ALBERT NOBBS: 2 ½ STARS
The title character of “Albert Nobbs” is described as “the strangest an I ever met,” which makes sense because he’s actually a woman. Glenn Close, in an Academy Award nominated role, plays a woman who escaped a life of poverty by dressing as a man and taking a job at Morrison’s Hotel in 19th century Dublin.
When Albert meets the house painter Hubert Page (Janet McTeer), another woman living in drag and married to a woman, he is encouraged to escape the shackles of conservative Ireland and live a happy life. Her fatal attraction is Helen () a young maid who has eyes for the handsome new handy-man Joe Macken (Aaron Johnson).
Close played the part of the fastidious butler Nobbs on stage thirty years ago and one can only imagine that the intervening years have deepened the performance.
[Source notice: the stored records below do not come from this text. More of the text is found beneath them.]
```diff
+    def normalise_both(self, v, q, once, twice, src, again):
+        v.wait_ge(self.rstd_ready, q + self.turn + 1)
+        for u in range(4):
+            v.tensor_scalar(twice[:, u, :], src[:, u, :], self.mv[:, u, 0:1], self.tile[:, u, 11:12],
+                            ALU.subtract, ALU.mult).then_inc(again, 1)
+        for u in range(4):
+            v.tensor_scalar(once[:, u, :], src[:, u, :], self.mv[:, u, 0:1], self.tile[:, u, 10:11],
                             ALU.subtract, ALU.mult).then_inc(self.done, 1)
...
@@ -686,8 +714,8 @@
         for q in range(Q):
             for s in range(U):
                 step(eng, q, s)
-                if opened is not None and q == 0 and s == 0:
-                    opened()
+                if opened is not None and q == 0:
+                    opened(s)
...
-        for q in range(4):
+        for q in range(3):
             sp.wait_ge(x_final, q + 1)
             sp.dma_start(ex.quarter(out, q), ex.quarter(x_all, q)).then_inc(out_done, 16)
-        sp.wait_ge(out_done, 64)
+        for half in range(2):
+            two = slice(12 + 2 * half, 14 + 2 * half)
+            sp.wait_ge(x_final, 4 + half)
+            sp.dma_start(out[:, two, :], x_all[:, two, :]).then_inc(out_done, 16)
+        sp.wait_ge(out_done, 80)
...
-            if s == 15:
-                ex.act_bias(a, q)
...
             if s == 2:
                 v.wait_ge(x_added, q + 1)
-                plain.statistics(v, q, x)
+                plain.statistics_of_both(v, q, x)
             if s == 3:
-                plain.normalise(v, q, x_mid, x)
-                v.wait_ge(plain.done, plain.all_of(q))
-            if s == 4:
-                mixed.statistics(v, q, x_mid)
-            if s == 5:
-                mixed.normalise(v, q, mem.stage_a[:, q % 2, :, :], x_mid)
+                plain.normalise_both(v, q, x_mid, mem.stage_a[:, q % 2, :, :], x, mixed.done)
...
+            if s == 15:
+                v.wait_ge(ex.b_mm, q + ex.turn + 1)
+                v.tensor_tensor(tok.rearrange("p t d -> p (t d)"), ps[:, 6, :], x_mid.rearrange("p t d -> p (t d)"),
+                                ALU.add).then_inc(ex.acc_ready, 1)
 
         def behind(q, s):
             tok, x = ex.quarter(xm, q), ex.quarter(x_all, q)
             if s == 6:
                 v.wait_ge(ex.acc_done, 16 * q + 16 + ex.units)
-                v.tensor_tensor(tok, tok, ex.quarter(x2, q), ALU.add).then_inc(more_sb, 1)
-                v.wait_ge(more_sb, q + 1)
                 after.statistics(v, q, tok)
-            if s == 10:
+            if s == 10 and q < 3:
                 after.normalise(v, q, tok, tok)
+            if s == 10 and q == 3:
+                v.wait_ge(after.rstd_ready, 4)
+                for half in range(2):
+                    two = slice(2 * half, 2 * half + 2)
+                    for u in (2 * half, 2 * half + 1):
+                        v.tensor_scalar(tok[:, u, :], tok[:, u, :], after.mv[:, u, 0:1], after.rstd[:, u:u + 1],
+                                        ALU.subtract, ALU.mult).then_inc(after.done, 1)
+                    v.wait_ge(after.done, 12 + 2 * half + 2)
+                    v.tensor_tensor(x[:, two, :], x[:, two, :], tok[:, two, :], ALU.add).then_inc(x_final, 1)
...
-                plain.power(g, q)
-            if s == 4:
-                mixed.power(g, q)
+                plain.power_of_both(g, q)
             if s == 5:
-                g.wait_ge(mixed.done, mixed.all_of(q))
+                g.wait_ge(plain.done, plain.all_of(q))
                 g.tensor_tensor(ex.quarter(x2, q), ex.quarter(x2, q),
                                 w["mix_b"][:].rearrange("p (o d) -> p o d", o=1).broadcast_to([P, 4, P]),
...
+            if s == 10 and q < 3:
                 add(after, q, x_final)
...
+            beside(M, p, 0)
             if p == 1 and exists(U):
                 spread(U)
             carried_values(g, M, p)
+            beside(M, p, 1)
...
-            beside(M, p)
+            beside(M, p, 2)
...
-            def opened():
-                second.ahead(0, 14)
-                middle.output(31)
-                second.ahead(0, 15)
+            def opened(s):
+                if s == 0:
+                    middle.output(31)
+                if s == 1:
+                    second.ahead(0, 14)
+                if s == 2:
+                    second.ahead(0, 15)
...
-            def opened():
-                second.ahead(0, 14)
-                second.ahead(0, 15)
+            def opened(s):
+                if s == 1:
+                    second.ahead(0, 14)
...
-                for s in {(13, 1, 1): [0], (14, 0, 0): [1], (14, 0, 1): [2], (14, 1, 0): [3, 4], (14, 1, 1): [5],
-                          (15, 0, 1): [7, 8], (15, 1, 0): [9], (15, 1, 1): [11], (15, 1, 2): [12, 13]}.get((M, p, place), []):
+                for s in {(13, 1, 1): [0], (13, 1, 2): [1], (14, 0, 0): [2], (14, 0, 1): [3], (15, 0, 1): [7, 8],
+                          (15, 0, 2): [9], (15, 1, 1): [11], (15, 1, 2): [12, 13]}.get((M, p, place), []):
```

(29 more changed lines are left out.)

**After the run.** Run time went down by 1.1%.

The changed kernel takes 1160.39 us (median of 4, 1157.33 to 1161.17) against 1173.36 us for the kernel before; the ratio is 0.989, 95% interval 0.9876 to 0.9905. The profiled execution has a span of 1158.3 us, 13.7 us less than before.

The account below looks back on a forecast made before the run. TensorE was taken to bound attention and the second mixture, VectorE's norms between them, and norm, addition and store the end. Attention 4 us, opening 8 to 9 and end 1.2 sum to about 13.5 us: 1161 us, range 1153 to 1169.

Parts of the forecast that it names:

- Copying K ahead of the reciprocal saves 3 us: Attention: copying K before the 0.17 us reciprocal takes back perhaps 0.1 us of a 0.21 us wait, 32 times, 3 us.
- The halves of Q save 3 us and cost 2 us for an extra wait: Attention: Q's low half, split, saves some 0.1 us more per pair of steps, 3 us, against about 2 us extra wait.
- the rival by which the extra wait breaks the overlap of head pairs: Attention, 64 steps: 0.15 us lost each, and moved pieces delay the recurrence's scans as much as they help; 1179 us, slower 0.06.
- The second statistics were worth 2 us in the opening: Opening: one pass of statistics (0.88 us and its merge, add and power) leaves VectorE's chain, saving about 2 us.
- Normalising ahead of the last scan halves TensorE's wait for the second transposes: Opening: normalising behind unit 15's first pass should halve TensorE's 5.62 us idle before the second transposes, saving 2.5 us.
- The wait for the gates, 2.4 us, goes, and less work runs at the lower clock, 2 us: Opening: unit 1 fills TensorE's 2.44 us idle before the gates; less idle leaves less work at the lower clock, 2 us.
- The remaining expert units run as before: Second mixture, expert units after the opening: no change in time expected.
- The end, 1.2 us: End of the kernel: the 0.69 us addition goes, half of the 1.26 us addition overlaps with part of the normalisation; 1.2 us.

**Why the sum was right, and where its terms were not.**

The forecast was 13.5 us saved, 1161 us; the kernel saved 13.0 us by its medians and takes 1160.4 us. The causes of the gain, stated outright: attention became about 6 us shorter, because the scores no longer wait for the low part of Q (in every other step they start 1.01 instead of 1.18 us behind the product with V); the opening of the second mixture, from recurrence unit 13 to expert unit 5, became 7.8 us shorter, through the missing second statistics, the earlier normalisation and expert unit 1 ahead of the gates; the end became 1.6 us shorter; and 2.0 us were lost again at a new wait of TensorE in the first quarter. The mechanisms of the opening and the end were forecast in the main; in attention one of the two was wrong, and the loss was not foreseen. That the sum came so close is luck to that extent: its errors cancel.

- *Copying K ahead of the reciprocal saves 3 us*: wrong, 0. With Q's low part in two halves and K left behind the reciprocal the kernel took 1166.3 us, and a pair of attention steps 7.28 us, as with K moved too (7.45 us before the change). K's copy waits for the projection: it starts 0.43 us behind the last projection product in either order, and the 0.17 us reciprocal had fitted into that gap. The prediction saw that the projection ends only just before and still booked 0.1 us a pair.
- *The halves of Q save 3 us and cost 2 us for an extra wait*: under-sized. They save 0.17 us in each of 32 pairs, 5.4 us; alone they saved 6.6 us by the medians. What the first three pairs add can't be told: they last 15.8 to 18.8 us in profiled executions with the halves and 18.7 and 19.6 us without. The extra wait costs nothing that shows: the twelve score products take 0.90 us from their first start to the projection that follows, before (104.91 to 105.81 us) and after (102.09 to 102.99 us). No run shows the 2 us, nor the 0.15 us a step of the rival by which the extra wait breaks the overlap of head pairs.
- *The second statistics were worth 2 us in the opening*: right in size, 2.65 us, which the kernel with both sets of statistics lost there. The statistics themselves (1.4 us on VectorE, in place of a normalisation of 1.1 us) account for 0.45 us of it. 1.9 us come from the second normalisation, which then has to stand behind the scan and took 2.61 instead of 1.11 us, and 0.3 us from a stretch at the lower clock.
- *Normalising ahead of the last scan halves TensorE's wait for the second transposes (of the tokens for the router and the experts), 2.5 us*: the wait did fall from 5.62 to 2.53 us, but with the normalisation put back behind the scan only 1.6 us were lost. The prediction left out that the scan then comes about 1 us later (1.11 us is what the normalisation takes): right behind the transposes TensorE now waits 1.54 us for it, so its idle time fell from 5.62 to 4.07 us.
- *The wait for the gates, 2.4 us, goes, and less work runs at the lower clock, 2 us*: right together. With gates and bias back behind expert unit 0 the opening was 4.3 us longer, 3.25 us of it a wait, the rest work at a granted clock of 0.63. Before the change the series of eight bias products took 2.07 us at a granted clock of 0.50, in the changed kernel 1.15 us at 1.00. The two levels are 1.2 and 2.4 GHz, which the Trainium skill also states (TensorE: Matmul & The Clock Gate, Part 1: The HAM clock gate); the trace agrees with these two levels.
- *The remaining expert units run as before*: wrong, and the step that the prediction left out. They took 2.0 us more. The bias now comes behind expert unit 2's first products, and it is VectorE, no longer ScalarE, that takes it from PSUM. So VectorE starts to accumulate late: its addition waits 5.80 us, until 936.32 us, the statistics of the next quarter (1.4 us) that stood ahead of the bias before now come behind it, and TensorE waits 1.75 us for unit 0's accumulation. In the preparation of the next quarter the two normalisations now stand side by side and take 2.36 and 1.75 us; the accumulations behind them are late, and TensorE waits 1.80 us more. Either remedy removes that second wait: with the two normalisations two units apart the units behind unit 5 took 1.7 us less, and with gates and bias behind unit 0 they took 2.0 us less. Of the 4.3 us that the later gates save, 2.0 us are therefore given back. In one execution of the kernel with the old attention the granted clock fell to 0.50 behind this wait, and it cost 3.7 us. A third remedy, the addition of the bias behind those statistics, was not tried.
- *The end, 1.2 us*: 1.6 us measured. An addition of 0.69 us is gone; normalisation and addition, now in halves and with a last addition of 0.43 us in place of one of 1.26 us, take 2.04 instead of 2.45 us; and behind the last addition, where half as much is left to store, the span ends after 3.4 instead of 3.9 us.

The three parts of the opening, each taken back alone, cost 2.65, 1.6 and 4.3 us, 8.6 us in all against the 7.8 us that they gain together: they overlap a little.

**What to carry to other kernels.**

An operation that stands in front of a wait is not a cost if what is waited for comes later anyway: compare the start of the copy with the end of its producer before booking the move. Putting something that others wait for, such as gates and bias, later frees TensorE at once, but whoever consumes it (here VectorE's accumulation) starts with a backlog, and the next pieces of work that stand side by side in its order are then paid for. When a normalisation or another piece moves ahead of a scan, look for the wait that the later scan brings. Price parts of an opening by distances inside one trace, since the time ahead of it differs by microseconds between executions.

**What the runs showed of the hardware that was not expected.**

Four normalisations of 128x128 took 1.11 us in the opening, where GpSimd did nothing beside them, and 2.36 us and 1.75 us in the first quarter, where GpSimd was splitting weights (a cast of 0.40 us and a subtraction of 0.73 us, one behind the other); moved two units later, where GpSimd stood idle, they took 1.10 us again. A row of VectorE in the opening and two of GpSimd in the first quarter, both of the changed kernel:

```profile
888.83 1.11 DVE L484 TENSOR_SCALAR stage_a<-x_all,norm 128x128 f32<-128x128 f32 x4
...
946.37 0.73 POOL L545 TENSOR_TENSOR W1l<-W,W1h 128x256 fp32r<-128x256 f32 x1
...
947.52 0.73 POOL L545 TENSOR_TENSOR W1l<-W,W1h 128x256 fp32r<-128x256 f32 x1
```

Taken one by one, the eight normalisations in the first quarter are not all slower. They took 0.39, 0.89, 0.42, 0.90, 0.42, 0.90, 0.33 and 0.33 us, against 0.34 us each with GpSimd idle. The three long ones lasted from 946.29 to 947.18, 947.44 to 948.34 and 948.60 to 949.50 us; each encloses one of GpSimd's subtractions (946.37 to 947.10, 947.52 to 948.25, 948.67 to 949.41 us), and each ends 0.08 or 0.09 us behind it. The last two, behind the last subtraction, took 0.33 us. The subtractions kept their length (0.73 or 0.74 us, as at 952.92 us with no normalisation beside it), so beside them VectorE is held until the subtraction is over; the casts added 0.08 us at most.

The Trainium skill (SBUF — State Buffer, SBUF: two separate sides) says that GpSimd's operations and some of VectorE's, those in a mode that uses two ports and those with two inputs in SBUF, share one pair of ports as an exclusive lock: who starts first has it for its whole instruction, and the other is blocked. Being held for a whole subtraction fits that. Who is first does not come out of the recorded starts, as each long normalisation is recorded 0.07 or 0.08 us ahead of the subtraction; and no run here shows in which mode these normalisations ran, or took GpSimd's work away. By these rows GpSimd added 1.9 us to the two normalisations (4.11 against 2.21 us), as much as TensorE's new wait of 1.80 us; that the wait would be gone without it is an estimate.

She embodies not only the physicality of the man, but the spirit as well. It’s a stunner of a performance, equally ingrained with repression, gentleness and secrecy.
Unfortunately the towering performances from Close and McTeer are blunted somewhat by a script that isn’t as interesting as the character study that is at the center of it.
It stumbles when it tries to address the larger issue of female poverty in a male dominated society and simply takes too long to make any point at all.
“Albert Nobbs” is a noble failure, a movie with great performances that wants to be important, but is done in by a shallow script.